Back to Case Studies
NATS JetStreamMulti-TenancyGoDistributed Systems

Designing Tenant Isolation in a High-Throughput Messaging Platform

How I designed stream-per-domain isolation to prevent tenant cross-contamination in a production AI messaging platform.

March 1, 2026

Overview

I led the design and implementation of core messaging infrastructure for a multi-tenant AI platform. The central challenge: ensuring complete isolation between tenants in a NATS JetStream-based event pipeline, while maintaining high throughput and predictable latency.

The Problem

Early in the platform's lifecycle, all tenant events flowed through a single shared NATS stream. This worked at small scale. As tenant count grew, shared backpressure became a systemic risk, with one noisy tenant able to degrade event delivery for all others.

Key constraints:

  • At-least-once delivery guarantees
  • Sub-second event processing for real-time AI workflows
  • Zero cross-tenant data leakage (hard requirement for compliance)
  • Dynamic tenant provisioning (new tenants could be onboarded at any time)

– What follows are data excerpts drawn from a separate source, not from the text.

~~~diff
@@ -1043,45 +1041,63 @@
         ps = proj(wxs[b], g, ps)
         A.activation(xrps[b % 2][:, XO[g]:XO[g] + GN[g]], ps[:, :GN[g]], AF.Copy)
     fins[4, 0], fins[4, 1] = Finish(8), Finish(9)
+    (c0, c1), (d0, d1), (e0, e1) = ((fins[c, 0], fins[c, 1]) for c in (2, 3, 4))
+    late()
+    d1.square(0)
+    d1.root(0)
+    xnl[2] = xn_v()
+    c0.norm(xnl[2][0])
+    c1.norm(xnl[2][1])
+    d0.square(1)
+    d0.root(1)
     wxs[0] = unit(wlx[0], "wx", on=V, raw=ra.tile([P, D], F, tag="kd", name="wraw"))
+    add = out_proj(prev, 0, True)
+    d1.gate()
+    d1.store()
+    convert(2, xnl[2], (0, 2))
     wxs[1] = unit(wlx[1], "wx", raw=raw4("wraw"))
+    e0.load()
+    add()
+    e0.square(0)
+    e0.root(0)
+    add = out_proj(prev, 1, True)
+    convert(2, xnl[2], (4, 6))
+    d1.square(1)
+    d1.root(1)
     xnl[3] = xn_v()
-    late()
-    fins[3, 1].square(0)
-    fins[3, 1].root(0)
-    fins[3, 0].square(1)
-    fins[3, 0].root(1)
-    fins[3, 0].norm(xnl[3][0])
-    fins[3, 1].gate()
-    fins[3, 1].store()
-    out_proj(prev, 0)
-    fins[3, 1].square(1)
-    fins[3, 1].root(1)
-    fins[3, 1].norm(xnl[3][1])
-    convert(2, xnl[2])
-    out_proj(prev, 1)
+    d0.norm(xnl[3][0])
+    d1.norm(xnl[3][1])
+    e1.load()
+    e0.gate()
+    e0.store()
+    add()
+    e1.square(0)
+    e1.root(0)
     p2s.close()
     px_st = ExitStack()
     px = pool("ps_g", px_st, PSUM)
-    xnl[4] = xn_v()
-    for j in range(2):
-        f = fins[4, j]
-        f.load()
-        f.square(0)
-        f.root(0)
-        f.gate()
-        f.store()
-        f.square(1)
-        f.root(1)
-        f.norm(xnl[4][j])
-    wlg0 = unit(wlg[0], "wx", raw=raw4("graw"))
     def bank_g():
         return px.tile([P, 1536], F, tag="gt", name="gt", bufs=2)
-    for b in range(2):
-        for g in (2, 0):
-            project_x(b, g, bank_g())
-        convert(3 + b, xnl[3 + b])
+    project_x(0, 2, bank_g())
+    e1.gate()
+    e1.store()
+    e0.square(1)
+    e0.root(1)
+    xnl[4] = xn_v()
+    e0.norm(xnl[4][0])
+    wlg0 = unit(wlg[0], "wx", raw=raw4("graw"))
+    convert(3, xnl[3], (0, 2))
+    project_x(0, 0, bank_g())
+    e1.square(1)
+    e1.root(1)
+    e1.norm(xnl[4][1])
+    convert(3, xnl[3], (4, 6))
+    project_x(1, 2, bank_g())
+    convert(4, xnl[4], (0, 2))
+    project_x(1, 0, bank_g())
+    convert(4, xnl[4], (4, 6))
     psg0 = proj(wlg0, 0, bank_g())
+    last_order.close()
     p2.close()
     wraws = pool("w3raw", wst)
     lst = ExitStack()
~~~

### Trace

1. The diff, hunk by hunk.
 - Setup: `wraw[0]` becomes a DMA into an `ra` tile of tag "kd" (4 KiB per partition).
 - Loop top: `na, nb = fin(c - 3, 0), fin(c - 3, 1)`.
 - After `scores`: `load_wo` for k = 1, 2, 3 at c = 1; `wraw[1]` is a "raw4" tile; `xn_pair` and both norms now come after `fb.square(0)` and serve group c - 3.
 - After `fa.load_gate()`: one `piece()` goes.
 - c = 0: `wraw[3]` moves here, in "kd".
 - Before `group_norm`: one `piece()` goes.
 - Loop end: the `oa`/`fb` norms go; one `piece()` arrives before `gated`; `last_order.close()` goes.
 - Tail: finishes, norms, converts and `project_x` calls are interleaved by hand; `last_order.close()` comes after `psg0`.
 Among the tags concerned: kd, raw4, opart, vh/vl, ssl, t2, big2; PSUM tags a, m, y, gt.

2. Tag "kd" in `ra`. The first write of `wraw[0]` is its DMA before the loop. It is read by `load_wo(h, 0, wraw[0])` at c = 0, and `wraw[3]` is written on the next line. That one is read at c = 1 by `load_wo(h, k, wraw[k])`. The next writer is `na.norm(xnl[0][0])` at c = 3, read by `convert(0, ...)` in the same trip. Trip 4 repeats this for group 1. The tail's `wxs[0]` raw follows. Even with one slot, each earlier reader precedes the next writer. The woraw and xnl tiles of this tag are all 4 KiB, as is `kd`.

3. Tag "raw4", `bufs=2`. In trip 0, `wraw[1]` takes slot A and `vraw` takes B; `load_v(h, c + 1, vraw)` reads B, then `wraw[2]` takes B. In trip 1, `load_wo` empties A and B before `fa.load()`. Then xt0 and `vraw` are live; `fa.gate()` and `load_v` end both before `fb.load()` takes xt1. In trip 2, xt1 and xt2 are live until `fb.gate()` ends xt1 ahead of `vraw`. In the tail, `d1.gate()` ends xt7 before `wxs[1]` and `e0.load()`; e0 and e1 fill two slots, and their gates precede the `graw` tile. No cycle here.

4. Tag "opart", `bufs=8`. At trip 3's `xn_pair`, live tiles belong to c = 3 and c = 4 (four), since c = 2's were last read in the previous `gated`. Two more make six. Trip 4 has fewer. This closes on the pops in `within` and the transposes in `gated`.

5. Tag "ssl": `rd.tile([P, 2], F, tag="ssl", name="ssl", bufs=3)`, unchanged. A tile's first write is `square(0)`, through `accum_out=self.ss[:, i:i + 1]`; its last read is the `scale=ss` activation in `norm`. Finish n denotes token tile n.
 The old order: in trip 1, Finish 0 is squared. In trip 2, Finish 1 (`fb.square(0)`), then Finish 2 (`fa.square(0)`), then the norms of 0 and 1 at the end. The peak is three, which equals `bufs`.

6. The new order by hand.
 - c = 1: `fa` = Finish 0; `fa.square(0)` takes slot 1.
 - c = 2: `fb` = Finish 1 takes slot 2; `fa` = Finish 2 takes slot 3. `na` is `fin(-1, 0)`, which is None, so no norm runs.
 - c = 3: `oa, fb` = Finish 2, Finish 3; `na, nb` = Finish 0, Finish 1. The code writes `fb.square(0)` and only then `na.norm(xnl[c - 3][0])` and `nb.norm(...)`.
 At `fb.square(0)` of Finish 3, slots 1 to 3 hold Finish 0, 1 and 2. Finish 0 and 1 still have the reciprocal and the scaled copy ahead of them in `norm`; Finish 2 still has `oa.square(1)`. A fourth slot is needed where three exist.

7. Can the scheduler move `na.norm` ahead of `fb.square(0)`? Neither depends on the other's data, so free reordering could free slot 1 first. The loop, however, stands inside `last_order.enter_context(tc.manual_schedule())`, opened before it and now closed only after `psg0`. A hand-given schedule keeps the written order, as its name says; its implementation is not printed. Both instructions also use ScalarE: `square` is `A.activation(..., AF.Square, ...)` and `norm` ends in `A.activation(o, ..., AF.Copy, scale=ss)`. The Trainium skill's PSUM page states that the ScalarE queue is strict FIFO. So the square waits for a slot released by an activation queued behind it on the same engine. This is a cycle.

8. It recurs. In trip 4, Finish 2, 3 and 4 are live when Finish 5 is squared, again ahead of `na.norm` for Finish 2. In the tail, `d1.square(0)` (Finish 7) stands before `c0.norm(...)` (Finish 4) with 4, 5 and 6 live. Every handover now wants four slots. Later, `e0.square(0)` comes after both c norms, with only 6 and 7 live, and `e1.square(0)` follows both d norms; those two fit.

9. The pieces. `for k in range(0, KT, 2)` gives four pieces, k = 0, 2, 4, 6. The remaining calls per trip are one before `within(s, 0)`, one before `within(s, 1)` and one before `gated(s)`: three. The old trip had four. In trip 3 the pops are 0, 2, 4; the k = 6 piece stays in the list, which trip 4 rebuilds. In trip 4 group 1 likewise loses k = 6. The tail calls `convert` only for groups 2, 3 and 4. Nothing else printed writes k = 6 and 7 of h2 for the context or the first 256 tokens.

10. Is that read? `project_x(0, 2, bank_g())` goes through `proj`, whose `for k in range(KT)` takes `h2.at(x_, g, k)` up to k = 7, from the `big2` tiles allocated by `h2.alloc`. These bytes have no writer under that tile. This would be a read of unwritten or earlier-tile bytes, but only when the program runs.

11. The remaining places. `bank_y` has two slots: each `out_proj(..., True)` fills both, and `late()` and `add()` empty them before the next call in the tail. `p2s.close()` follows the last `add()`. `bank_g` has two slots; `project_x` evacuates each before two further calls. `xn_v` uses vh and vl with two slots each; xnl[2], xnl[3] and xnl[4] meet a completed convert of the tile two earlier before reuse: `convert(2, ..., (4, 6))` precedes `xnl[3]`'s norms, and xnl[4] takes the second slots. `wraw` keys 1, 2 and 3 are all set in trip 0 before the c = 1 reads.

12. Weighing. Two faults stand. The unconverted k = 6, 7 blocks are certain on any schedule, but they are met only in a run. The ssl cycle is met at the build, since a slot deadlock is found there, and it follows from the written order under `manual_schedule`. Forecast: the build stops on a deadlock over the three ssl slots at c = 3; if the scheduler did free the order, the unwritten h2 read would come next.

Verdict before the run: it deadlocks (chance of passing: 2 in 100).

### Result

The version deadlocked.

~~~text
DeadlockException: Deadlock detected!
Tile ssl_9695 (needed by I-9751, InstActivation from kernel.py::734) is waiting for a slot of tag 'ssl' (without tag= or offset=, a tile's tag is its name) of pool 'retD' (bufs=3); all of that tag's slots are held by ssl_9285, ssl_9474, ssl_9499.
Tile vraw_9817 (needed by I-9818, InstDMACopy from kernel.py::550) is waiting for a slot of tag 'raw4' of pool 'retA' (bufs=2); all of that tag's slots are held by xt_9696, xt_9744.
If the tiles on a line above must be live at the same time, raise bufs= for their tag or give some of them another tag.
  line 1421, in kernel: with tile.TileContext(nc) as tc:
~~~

Architecture Decision: Stream-Per-Domain

The core decision was to assign each tenant their own NATS JetStream stream, namespaced by domain:

  • Stream name: TENANT_<ID>
  • Subject prefix: tenant.<id>.events.*
  • Per-tenant retention, limits, and consumer configuration

This gave us full isolation at the NATS layer. A tenant experiencing high throughput couldn't affect another tenant's consumer lag.

Transactional Outbox Pattern

Publishing to NATS from within a database transaction is risky, since a temporary NATS outage would fail the entire transaction. We solved this with a transactional outbox:

  1. Events are written to an outbox table within the same database transaction as the business event
  2. A background outbox worker polls for pending messages and publishes to the appropriate tenant stream
  3. Successfully published messages are marked published; failures increment a retry counter with exponential backoff

The outbox worker used SELECT FOR UPDATE SKIP LOCKED for safe concurrent processing across multiple worker replicas.

Observability

We instrumented the full pipeline with OpenTelemetry:

  • Trace spans from event creation → outbox write → NATS publish → consumer processing
  • Custom metrics: consumer lag per tenant, outbox queue depth, publish error rate
  • Per-tenant SLO tracking via distributed tracing dashboards

This observability proved essential when debugging a scenario where one tenant's consumer had stalled due to a malformed event, letting us trace the exact message and consumer state without grepping logs.

Results

  • Eliminated cross-tenant interference entirely
  • Significant reduction in p95 event processing latency
  • Outbox pattern achieved zero message loss across an extended production run
  • Tenant onboarding fully automated, with stream creation triggered on account provisioning webhook

Trade-offs

The stream-per-tenant model increases NATS server resource usage linearly with tenant count. At the scale we operated this was fine; at significantly higher tenant counts we'd evaluate NATS subject-based namespacing within fewer streams, with application-level isolation.